Latest on COVID-19

Coronavirus breakthrough: dexamethasone is first drug shown to save lives

By: Nature

An inexpensive and commonly used steroid can save the lives of people seriously ill with COVID-19, a randomized, controlled clinical trial in the United Kingdom has found. The drug, called dexamethasone, is the first shown to reduce deaths from the coronavirus that has killed more than 440,000 people globally. In the trial, it cut deaths by about one-third in patients who were on ventilators because of coronavirus infection.

“It’s a startling result,” says Kenneth Baillie, an intensive-care physician at the University of Edinburgh, UK, who serves on the steering committee of the trial, called RECOVERY. “It will clearly have a massive global impact.” The RECOVERY study announced the findings in a press release on 16 June, and in a preprint posted to medRxiv on 22 June1.

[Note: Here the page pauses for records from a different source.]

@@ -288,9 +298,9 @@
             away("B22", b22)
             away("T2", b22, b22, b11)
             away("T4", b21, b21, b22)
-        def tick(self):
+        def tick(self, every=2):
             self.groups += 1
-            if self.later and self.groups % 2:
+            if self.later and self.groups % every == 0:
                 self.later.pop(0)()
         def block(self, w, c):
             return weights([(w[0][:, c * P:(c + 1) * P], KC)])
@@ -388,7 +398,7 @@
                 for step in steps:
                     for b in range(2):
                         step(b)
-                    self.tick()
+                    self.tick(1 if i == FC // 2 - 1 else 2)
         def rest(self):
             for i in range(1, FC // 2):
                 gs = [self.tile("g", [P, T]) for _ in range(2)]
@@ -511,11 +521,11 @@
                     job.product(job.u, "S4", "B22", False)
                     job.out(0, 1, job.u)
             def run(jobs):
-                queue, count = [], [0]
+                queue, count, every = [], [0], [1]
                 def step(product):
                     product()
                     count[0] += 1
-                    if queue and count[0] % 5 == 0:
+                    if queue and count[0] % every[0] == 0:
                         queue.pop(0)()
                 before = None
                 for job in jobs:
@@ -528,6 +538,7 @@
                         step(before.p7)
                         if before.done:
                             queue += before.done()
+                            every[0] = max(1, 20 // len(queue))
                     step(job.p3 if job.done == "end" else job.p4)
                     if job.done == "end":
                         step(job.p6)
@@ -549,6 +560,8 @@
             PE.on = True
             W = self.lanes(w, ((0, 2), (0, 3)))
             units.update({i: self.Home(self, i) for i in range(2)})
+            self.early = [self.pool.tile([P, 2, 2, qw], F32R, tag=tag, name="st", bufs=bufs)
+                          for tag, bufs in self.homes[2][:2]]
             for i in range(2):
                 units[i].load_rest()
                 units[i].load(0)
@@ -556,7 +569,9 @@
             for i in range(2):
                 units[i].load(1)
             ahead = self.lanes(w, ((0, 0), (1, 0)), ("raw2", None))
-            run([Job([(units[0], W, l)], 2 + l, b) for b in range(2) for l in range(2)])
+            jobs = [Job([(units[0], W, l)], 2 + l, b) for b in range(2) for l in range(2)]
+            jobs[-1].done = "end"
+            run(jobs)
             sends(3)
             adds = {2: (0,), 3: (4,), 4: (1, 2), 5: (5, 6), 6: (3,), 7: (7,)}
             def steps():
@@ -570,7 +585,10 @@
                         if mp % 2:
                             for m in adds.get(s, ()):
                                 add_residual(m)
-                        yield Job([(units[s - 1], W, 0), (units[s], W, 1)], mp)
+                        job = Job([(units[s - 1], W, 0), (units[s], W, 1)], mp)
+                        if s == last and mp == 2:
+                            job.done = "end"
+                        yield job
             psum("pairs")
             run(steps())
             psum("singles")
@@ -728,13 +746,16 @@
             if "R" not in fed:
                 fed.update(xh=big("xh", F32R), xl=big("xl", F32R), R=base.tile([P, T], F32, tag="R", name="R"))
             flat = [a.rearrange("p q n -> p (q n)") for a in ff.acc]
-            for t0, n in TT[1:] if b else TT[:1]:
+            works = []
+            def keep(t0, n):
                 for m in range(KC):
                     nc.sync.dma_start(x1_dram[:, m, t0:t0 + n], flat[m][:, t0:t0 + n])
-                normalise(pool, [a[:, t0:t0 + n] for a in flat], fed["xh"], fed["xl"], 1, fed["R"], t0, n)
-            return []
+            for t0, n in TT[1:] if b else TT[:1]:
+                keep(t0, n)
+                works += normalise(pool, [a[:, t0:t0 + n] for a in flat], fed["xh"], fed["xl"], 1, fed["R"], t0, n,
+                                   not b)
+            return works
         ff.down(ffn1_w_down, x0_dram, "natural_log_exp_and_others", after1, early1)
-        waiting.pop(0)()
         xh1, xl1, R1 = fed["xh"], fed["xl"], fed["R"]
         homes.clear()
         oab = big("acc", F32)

The RECOVERY trial, launched in March, is one of the world’s largest randomized, controlled trials for coronavirus treatments; it is testing a range of potential therapies. The dexamethasone arm enrolled 2,100 participants who received the drug at a low-to-moderate dose of 6 milligrams per day for 10 days, and compared how they fared against about 4,300 people who received standard care for coronavirus infection.

The effect of dexamethasone was most striking among critically ill patients on ventilators. Those who were receiving oxygen therapy but were not on ventilators also saw improvement: their risk of dying was reduced by 20%. The steroid had no effect on people with less severe cases of COVID-19 — those not receiving oxygen or ventilation.

Shortly after the results were released, the UK government announced that it had immediately authorized the use of dexamethasone for patients hospitalized with COVID-19 who required oxygen, including those on ventilators. The researchers say that they are also sharing their findings with regulators in the United Kingdom and internationally.